C.-O. Verseau professeur agrégé de philosophie

Sartre / 9 janvier / en quel sens la subjectivité est-elle indépassable?

« subjectivisme » :
1 « ne pas pouvoir dépasser la subjectivité»
2 « choix individuel »

La difficulté pour comprendre cette différence vient du fait que le lecteur risque de voir la limitation là où elle n'est ...pas !
Ne pas pouvoir, « l'impossibilité de dépasser la subjectivité » devrait se reformuler, positivement, en ne pas pouvoir « se passer de ». En effet, tout repose sur la subjectivité – ce qui ne veut PAS dire que chaque sujet soit enfermé en lui-même, dans son intériorité, dans son ego.
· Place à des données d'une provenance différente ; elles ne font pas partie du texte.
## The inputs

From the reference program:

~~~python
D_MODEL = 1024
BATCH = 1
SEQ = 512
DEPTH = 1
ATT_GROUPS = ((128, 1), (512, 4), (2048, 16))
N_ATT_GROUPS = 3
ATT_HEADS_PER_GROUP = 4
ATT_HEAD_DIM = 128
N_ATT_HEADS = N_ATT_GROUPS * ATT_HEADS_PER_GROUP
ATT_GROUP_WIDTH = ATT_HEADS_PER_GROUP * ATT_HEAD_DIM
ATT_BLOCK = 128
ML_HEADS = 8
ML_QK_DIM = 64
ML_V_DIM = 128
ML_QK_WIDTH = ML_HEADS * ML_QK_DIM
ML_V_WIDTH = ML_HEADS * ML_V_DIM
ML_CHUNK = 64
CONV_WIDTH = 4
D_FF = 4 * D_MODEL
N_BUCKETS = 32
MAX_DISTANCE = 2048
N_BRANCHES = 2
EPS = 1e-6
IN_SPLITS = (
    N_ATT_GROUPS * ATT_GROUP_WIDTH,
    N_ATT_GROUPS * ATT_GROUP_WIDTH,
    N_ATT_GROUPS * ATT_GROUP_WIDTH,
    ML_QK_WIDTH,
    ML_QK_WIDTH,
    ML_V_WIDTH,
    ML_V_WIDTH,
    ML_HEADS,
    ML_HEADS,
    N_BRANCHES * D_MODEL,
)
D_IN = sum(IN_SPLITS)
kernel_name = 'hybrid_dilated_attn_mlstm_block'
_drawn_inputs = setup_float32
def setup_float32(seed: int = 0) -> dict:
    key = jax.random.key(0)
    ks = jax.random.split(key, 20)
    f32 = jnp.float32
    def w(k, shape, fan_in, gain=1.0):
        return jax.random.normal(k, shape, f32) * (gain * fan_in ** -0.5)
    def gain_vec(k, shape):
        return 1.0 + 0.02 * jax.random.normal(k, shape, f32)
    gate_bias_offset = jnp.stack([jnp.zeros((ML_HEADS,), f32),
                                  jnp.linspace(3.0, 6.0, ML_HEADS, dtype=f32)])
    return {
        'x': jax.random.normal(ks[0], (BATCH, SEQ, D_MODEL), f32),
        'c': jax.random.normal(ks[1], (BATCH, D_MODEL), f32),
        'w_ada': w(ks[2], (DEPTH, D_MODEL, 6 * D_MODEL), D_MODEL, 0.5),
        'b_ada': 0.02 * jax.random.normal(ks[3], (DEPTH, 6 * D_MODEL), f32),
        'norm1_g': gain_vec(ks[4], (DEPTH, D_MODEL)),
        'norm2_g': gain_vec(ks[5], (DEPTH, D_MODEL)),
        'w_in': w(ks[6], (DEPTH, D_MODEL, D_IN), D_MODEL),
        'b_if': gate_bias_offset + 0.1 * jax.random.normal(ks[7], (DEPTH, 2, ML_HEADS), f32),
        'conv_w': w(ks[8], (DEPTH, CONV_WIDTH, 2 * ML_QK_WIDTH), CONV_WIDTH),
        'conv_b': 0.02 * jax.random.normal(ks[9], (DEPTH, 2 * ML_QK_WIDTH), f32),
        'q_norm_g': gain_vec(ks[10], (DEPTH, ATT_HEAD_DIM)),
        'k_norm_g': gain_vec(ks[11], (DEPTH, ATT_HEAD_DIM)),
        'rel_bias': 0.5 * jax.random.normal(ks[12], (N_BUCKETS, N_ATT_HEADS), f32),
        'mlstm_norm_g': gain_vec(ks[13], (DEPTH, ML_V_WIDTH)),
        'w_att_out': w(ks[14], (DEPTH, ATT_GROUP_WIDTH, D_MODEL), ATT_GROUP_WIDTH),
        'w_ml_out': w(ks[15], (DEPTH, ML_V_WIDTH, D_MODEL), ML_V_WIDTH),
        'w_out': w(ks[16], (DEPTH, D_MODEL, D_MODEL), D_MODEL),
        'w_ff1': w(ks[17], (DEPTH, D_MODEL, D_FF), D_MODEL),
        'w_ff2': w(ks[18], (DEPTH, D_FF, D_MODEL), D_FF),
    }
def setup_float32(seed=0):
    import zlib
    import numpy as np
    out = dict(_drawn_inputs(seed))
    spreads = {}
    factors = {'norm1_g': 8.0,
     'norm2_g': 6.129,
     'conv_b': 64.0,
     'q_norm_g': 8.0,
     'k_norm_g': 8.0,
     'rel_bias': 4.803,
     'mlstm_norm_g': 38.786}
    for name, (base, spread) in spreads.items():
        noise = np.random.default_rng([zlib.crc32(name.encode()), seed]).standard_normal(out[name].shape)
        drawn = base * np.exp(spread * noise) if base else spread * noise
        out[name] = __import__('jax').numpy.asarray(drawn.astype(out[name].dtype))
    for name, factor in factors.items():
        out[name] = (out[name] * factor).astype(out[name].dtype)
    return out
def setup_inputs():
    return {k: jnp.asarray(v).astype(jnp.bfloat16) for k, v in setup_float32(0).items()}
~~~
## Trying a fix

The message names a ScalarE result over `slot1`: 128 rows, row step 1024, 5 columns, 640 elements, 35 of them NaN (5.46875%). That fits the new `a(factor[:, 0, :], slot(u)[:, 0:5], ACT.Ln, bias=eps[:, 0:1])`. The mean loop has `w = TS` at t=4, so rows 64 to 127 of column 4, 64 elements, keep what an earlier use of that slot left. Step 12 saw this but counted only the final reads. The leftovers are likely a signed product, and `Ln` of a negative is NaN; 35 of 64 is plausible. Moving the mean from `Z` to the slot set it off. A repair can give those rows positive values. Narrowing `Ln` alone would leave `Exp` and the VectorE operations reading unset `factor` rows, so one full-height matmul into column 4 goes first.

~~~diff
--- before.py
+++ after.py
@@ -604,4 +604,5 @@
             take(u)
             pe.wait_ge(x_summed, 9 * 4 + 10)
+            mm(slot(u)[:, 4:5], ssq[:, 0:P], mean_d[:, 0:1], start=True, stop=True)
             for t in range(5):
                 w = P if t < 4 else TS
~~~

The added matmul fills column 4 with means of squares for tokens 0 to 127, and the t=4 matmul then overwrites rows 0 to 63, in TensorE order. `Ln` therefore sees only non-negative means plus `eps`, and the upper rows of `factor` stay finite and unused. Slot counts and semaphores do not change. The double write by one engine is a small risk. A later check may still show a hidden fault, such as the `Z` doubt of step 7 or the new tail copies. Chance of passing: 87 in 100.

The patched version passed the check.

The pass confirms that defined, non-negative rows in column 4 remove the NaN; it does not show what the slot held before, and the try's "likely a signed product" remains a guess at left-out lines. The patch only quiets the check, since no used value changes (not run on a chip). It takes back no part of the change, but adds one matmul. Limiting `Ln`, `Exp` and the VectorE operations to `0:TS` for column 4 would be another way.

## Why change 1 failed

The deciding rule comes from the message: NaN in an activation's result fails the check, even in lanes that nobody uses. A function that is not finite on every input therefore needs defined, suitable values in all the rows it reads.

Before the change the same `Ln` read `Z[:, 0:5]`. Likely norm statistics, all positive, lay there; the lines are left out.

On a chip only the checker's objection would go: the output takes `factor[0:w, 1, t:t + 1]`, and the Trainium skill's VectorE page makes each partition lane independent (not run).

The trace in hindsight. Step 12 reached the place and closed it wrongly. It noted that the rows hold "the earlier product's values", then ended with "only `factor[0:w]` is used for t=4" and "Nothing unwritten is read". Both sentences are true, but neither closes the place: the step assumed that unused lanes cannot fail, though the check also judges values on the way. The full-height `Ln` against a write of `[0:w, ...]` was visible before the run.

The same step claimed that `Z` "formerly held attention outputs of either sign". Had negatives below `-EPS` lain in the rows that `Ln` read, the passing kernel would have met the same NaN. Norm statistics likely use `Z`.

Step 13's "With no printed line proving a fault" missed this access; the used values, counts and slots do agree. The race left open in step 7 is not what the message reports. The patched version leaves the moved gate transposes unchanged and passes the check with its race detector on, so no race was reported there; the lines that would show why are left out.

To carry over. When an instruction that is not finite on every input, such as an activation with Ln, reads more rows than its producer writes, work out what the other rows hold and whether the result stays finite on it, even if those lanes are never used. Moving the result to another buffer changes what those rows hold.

> tout « repose sur » (comme invite déjà à le penser le préfixe sub dans le mot latin subjectum, ou le mot anglais subject) signifie que le su(b)jet est le fond à partir de quoi tout le reste est possible. Tout repose sur le sujet (qui est donc « dessous ») au sens où tout « part » de lui (d'où l'expression « à partir de).
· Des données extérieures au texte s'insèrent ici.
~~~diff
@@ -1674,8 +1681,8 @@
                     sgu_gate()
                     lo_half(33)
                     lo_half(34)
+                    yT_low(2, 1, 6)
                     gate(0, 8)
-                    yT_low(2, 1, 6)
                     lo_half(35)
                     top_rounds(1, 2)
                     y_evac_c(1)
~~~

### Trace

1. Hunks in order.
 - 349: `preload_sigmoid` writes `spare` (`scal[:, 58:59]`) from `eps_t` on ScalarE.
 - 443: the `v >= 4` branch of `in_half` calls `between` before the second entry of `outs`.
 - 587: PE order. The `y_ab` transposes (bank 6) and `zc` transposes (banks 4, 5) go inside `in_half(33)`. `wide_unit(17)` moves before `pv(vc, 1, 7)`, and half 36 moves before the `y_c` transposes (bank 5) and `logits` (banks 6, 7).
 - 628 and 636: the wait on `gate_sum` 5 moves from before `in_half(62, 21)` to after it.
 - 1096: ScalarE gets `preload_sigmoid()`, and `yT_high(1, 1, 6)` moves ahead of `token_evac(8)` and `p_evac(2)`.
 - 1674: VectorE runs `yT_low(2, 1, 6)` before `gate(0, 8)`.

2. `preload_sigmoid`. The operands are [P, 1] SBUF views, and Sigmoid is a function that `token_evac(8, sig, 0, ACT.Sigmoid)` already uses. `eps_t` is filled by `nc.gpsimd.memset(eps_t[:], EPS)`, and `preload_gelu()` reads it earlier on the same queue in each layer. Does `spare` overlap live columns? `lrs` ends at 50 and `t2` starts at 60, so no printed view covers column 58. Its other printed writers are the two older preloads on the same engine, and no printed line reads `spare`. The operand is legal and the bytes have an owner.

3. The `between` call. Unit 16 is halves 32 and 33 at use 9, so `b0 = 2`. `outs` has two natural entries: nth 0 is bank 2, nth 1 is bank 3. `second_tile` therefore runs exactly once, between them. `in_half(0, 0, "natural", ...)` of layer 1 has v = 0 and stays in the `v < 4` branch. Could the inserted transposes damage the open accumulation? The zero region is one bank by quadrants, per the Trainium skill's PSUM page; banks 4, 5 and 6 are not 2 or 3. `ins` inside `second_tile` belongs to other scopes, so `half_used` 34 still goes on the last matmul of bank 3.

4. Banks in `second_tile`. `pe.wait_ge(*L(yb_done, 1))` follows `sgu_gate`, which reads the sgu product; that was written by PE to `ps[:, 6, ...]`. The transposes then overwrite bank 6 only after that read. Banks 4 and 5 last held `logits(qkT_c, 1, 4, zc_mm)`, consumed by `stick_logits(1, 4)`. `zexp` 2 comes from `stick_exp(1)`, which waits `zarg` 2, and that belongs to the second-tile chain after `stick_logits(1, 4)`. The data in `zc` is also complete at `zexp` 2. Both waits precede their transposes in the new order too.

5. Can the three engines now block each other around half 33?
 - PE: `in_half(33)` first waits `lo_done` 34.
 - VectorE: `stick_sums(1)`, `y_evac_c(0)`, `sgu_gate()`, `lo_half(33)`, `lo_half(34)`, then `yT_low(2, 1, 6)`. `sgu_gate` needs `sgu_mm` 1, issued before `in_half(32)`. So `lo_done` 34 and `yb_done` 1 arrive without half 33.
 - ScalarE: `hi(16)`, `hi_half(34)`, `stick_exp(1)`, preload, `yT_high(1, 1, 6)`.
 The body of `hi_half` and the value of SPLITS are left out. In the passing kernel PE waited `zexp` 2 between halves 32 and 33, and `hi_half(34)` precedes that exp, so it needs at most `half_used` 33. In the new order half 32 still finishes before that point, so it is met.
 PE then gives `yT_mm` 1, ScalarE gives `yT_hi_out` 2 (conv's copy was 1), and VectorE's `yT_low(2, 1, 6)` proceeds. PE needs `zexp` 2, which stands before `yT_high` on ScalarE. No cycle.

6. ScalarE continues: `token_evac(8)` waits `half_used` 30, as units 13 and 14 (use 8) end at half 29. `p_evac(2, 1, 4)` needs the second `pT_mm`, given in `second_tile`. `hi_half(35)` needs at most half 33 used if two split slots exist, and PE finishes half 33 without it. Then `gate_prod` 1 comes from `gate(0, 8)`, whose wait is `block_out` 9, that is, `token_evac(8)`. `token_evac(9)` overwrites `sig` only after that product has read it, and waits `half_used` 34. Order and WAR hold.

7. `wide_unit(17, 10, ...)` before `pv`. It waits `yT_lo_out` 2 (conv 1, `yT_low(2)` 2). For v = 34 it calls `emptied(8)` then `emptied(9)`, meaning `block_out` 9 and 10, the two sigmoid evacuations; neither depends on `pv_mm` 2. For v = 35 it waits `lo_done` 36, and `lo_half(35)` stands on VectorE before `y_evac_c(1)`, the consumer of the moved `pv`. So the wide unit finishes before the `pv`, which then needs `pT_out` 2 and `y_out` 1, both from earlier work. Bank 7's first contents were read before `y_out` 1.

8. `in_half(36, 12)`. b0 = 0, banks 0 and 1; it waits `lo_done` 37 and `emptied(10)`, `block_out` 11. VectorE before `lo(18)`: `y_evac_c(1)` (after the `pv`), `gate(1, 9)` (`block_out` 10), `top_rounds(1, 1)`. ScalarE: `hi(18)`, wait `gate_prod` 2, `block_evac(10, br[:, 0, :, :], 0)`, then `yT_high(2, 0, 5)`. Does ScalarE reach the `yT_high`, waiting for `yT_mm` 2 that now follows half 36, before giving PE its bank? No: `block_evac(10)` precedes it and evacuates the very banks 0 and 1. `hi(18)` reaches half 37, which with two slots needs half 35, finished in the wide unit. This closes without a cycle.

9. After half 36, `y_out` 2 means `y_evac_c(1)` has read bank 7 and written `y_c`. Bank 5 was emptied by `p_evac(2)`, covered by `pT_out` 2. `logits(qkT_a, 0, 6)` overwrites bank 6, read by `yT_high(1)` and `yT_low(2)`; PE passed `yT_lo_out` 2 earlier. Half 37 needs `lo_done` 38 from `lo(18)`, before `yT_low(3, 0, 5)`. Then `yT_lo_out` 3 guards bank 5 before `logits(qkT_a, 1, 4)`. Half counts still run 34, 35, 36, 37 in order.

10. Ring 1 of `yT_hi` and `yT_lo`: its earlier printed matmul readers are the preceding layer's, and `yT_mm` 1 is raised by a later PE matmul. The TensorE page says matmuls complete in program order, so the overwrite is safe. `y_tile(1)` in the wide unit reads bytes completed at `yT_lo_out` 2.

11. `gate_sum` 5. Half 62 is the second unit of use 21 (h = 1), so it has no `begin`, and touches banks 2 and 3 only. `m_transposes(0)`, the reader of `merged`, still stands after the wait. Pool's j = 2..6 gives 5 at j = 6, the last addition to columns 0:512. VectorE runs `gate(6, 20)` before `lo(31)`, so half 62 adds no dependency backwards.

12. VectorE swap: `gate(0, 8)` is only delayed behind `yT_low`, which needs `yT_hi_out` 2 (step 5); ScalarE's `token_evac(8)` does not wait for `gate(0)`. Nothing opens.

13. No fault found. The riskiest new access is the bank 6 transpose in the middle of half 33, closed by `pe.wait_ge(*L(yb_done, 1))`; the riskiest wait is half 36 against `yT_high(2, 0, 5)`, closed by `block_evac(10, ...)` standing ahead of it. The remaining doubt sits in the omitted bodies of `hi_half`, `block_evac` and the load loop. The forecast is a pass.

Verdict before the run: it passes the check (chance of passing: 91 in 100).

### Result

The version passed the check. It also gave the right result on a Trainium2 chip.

Rq : dire que les fondations d'une maison sont ce sur quoi la maison « repose » ne revient pas à dire que toute la maison serait enfermée à l'intérieur de ces mêmes fondations, dans la cave par exemple ! Au contraire, ce qui fonde permet l'élévation (de l'édifice), l'élan, la relation, etc.

A l'inverse de ce que le lecteur (l'auditeur de la conférence en octobre 1945!) serait tenté de comprendre, la limitation ne se trouve donc pas dans la formule « impossibilité de dépasser la subjectivité » mais dans l'autre : « choix du sujet individuel » !
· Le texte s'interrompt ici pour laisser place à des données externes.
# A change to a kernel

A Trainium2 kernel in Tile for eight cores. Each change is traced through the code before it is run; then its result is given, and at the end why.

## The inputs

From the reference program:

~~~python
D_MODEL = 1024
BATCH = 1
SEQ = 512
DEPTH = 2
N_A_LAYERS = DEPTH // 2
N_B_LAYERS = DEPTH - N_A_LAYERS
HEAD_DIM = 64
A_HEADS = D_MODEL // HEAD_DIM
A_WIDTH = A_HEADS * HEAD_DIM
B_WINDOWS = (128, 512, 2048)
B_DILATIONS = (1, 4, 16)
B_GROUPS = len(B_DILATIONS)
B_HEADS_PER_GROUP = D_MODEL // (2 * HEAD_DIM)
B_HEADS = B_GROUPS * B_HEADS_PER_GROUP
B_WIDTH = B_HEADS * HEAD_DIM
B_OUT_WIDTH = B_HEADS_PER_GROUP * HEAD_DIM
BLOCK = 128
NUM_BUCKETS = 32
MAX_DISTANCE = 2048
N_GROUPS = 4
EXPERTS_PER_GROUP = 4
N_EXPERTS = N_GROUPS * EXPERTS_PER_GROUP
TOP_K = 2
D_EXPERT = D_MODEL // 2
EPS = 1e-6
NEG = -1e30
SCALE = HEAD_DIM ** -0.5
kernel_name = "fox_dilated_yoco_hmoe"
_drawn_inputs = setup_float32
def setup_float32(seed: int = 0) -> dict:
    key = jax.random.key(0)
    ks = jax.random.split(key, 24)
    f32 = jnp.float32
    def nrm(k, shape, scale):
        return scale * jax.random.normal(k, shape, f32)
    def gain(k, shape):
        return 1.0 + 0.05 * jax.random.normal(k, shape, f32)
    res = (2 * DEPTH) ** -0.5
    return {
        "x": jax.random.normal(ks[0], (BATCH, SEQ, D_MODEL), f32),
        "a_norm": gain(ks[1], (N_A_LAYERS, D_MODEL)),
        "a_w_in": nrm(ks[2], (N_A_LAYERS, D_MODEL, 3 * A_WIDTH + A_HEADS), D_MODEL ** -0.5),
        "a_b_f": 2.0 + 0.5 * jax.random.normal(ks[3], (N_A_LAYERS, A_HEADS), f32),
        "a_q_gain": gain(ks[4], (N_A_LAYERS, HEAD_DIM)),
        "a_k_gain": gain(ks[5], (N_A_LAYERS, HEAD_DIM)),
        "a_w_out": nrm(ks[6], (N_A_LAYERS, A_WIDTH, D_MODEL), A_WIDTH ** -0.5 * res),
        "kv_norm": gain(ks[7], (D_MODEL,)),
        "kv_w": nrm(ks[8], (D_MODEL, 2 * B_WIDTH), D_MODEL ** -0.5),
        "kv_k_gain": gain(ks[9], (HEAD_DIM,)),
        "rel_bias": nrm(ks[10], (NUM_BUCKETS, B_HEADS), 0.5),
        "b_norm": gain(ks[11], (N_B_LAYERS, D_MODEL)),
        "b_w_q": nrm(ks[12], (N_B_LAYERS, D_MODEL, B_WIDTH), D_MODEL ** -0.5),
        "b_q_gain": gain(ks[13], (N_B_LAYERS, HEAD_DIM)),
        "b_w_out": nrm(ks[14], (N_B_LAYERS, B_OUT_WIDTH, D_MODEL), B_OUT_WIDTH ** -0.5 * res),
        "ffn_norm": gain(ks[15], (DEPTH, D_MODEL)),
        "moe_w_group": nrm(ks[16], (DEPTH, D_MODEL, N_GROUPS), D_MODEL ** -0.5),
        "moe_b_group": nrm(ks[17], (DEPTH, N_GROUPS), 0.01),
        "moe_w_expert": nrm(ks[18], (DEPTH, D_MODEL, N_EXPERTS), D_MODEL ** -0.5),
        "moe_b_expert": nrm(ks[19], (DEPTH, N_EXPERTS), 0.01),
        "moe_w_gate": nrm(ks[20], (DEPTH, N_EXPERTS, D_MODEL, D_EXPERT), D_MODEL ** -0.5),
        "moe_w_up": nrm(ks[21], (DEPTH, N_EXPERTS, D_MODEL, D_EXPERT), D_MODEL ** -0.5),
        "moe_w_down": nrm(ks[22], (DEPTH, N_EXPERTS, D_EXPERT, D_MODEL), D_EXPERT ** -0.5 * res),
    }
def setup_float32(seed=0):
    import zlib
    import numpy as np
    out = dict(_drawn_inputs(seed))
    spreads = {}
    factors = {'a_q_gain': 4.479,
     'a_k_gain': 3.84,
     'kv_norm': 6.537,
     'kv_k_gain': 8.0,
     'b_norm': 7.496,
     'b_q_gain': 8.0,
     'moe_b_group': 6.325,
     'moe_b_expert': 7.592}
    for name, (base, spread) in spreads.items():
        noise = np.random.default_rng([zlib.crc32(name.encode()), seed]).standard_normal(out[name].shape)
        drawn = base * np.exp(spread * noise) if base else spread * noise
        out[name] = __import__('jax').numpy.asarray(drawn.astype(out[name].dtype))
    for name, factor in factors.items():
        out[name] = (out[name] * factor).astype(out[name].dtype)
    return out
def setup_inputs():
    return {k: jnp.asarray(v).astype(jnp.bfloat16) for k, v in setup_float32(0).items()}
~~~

Car cette formule a tendance à nous faire croire que la subjectivité, c'est « seulement » le ...« subjectif », ce qui ne peut être mis en commun, ce qui ne peut être compris par un autre sujet, ce qui empêche la relation, la communauté, le collectif.
Rq : dans la langue usuelle, il n'est pas rare de rencontrer cette acception péjorative du mot « subjectif », confondu avec « personnel », « privé » (opposé à public), « individuel » ou « particulier » : serait « subjectif » ce dont on ne peut discuter (comme les goûts etc.).
L'enjeu de cette ...insistance sur la question de la subjectivité qui est le « premier principe  de l'existentialisme » (p3, l. 33) est de poser la responsabilité du sujet précisément. Nul ne pourra dire (en se dérobant, en se défaussant) : c'est pas moi, c'est l'autre qui l'a dit, c'est l'autre qui l'a voulu, qui m'a dit de le faire . « l'autre » ? autrui, la loi, le système, le monde. cf. l'expérience de Milgram (et tous ses dérivés … le film d'Henri Verneuil, I comme Icare ou le documentaire Zone extrême) qui met en évidence la « soumission à l'autorité ». Mais aucune « soumission » n'enlève à un sujet sa responsabilité car c'est toujours le sujet qui pose une autorité comme telle.